Founder of The Bristol Bakehouse, Ali Walsh reveals how it all began…
My free-from life… Ali Walsh
I’ve always made cakes. When I was eight years old I made a heart-shaped cake and iced it in the tin, ready for Mothering Sunday. Sadly, I didn’t know about cake testing and the inside was raw. But you live and learn (to eat the outside of a cake!)
When I got older, I’d make really weird cakes, like armchairs and cat food tins. Mercifully, they didn’t actually contain inedibles (like sofa stuffing) and they got fantastic reactions from their recipients. When I did a snakes & ladders board for my grandfather’s 90th, someone suggested I start my own business. Of course, I just thought they were being nice, and I was far too young to know anything about doing business, so I brushed the idea aside.
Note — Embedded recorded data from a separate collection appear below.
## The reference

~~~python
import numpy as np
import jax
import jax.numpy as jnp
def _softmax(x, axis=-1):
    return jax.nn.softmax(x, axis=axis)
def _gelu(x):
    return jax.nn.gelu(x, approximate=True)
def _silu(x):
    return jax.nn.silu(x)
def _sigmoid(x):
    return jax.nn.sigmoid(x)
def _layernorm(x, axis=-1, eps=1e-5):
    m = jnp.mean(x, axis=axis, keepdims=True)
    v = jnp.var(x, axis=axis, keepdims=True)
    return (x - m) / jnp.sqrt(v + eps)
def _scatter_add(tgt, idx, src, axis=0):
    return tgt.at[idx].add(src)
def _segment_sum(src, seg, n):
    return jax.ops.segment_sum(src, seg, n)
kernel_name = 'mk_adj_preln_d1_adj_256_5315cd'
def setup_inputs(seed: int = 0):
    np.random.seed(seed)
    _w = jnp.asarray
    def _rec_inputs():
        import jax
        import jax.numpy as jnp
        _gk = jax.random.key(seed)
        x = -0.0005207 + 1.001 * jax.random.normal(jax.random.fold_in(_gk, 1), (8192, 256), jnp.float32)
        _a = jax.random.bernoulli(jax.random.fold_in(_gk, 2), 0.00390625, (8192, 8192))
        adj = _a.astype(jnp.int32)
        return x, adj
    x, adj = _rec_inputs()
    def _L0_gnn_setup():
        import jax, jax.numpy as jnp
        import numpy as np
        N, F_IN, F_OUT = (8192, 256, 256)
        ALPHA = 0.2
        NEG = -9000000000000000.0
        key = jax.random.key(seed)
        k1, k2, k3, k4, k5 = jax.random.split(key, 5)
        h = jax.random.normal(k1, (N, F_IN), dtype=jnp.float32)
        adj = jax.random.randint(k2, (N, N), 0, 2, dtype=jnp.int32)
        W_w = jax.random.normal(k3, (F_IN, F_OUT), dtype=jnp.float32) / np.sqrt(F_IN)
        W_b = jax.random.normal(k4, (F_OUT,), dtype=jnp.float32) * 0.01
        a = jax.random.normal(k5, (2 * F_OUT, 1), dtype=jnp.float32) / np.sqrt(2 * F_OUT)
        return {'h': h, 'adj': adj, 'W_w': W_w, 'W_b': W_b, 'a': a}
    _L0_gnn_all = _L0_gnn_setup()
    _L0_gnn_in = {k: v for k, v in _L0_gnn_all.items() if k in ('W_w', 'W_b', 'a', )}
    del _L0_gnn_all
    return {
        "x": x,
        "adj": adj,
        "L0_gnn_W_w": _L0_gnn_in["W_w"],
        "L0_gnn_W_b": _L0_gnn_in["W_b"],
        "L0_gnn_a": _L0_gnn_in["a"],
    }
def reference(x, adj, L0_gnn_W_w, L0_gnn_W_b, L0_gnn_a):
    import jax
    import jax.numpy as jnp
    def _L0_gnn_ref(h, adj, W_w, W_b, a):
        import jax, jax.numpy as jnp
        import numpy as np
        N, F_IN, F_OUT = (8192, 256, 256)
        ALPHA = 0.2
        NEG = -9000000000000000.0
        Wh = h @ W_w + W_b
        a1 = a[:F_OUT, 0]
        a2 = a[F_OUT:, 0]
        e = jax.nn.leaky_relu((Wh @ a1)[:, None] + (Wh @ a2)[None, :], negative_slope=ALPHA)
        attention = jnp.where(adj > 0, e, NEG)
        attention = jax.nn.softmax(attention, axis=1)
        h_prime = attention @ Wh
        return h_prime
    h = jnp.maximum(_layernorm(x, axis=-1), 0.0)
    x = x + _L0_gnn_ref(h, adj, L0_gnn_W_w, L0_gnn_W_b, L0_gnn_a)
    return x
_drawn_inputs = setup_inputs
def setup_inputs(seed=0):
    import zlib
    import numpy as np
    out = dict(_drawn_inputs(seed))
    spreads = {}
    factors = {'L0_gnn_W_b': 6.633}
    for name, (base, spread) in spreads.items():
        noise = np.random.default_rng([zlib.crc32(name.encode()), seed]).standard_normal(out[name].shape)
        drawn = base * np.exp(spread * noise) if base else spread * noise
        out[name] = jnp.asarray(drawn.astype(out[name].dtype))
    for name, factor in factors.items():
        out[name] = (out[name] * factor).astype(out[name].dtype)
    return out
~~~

Two years later, coeliac disease struck. To begin with, it was infrequent, but after a while the pain got worse and worse. I was always bloated and looked like I was five months pregnant – baggy clothes and hot water bottles were my best friends. I would have done anything to be healthy. I kept being given different diagnoses and would religiously follow new instructions to the letter. One of the first ideas was that it was a stomach ulcer so I cut out fat. No change. Then it was endometriosis. Then IBS.
It was the 1990s which meant there wasn’t the option of trawling the internet for help. Instead, I was completely reliant on doctors, and for a long time it seemed like they couldn’t be of benefit, and I was constantly in pain. All in all, it took three years, multiple trips to casualty and a needless hospital operation under general anaesthetic before a doctor finally diagnosed me (aka the start of something wonderful… my life back!).
“I was bloated and looked like I was five months pregnant. Baggy clothes and hot water bottles were my best friends…”
It wasn’t long before I was back to my old self. Except that my old self no longer existed. New self had a diet to deal with, and new self kept finding obstacles, like ‘what to eat at lunch’. New self ended up doing a lot of research, since no-one else seemed to know much (or if they did, they weren’t letting on).
But it wasn’t all tough. Before I knew it, I’d lost weight. Me! The one who was always on failed diets. And I was a size 10. The joy! Of course, once you’ve paraded your new figure around town once or twice, the sensible thing is to get back to cake, and boy, did I get back to cake. No, I didn’t become a tubster! I just learned how to make a decent cake again, and it took years.
In my defence, the gluten-free flours back then were awful. One brand was actually grey. It was no wonder cakes tasted, well, rubbish. And then demand for gluten-free grew and the flours got better and before I knew it, I was making my first wedding cake. Did anyone notice it was gluten-free? I don’t think so. Someone mentioned to me it was ‘rather boozy’, which was a slight understatement as I’d been feeding it week after week with an entire bottle of brandy.
It still took another 18 months for me to start the business, though. The Bristol Bakehouse was born because there wasn’t enough fresh delicious gluten-free cake around, and I knew I was the right person to rectify that. And when I started doing gluten-free, I realised there were lots of other free-from aspects to explore, too, and it wasn’t long before I’d perfected gluten-, wheat-, dairy- and egg-free cakes. That’s right: free-from pretty much everything, and all made in a gluten-free environment. Not only that, but the cakes are modern and some involve the most exquisite sugarcraft. There are days when I spend four hours making a peony. Sometimes people drive hundreds of miles to get a wedding cake. I mean, where else can you get a gluten-free, vegan, four-tiered cake which looks and tastes amazing?
We’re finalists in the Best Food & Drink Business Awards this year and I’m thrilled. My goal for The Bristol Bakehouse is to franchise it out so there are Bristol Bakehouses all over the UK. It’ll mean wherever you live you’ll be able to get a delicious fresh cake locally and know it’s safe for you to eat. So watch this space – amazing free-from cakes from The Bristol Bakehouse could be coming to a town near you!